Lastly, Southwest is resuming international service from Orange County, with once-daily service to Los Cabos and Puerto Vallarta beginning March 11. That’s likely expected to outperform Southwest’s more business-heavy routes from the airport for the near future.
Airline CEOs Threaten to Disrupt Vaccine Distribution
Airlines For America (A4A), the main lobbying group for U.S. airlines, sent a letter to Congressional leaders late Wednesday signed by the CEO of the country’s seven largest airlines. The letter includes a veiled threat regarding the ability of airlines to distribute the COVID-19 vaccine without additional payroll relief before the end of the year.
U.S. airlines received $25 billion in federal aid between March and September and are asking for a second round of support to avoid further job cuts.
“As the nation looks forward and takes on the logistical challenges of distributing a vaccine, it will be important to ensure there are sufficient certified employees and planes in service necessary for adequate capacity to complete the task,” the letter said.
The letter would go on to say that all seven executives plan to feature just one movie onboard their aircraft this holiday season — the 2018 Bollywood hit Blackmail starring Irrfan Ghan, Kirti Kulhari, and Urmila Matondkar — for, uh, no particular reason.
Alaska Introduces In-Seat Stowage to Carry Additional Freight
Alaska Airlines, in conjunction with Alaska Air Cargo, is introducing a new in-seat stowage system, that allows the airline to use passenger aircraft in a cargo-only configuration.
The interior package stowage containers allow Alaska to fill the main cabin with 13,500 pounds of cargo — or about 270 salmon — on top of what it can already transport in the cargo hold beneath the main cabin.
Alaska Air Cargo has three dedicated freighters for cargo-only service, and it will add one Boeing 737-900 that is normally used for passenger operations to its fleet for the foreseeable future.
Alaska’s cargo flights are flown with a crew of four — two pilots and two Cargo Load Agents. The Cargo Load Agents oversee the cargo from load-in to load-out and also provide the goods with two beverage services throughout the flight and ensure they do not tamper with or disable lavatory smoke detectors.

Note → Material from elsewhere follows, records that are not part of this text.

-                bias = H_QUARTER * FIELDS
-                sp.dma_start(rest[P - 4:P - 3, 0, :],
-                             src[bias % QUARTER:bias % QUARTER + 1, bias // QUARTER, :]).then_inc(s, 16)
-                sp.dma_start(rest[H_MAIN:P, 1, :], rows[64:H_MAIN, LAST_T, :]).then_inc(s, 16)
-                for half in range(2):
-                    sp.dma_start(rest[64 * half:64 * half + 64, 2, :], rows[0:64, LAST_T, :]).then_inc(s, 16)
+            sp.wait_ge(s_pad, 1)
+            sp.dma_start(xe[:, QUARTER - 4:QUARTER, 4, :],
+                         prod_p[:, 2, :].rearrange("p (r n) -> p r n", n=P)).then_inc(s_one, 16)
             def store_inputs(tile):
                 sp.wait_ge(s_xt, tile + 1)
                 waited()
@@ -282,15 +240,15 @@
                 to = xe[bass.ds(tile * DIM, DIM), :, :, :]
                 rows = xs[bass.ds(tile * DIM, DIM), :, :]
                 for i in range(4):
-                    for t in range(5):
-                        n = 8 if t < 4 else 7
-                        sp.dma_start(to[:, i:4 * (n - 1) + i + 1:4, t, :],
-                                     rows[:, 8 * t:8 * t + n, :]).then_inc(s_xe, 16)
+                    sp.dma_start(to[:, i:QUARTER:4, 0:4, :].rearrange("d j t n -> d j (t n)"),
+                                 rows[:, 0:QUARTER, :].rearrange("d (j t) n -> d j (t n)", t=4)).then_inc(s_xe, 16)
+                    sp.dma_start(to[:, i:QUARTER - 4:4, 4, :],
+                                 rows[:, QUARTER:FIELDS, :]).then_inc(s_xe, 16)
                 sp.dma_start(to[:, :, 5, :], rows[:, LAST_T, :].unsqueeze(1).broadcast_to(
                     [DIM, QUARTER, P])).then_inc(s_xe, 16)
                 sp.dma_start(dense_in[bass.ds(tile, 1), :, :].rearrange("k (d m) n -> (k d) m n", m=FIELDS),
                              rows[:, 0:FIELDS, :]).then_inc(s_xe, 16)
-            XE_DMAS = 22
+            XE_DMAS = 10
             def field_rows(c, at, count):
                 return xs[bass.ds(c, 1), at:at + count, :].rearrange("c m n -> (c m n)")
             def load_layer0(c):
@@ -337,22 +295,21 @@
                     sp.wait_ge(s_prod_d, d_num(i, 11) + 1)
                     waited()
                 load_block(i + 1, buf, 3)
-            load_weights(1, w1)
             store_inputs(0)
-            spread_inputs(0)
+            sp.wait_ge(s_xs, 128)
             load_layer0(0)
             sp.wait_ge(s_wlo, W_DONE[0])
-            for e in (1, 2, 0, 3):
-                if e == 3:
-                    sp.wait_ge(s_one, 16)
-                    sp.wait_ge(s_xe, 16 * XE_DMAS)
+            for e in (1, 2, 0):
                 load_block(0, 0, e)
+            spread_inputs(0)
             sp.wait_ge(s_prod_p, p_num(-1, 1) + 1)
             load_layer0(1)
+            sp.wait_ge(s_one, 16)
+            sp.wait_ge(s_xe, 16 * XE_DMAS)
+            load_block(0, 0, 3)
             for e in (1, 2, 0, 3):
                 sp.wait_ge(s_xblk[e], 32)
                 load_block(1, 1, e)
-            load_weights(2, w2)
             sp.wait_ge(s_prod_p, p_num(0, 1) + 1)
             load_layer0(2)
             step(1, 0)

Etihad & El Al Sign Agree to Potential Codeshare
Etihad Airways and El Al Israel Airlines signed a Memorandum of Understanding on Thursday, bringing the two airlines closer to working together on operations from Israel to the UAE and beyond.
The MOU contains a wide-ranging list of plans between the two airlines including the ability to codeshare with each other in addition to greater commercial cooperation in the fields of cargo, engineering, loyalty, destination management, the optimal use of pilot and cabin crew training facilities, and destroying Iran.
Etihad currently plans to begin service between Abu Dhabi and Tel Aviv on March 28.
Airline Potpourri
- Orsha Air of Belarus is to be liquidated as soon as next week.
- Qantas launched its first flight between Canberra (CBR) and the Sunshine Coast (MCY) on Thursday to challenge its rival Alliance Airlines which began flying the route weeks ago.
- Qatar will launch 3x-weekly service to Abuja, Nigeria via Lagos on November 27.
- Ryanair is considering acquiring A320-200neo and A321-200neo aircraft for its Lauda Europe subsidiary.
- Ukraine International Airlines will resume service to Yerevan, Armenia (EVN) on December 4.
- Vietnam Airways had a $520 million rescue package approved by Vietnam’s National Assembly.
- Virgin Australia and Alliance Airlines have been granted permission to cooperate on pricing, scheduling, and revenue sharing on 41 regional routes and two short-haul international routes.
Andrew’s Moment of Levity
What does a CIA agent do when it’s time for bed? He goes under cover.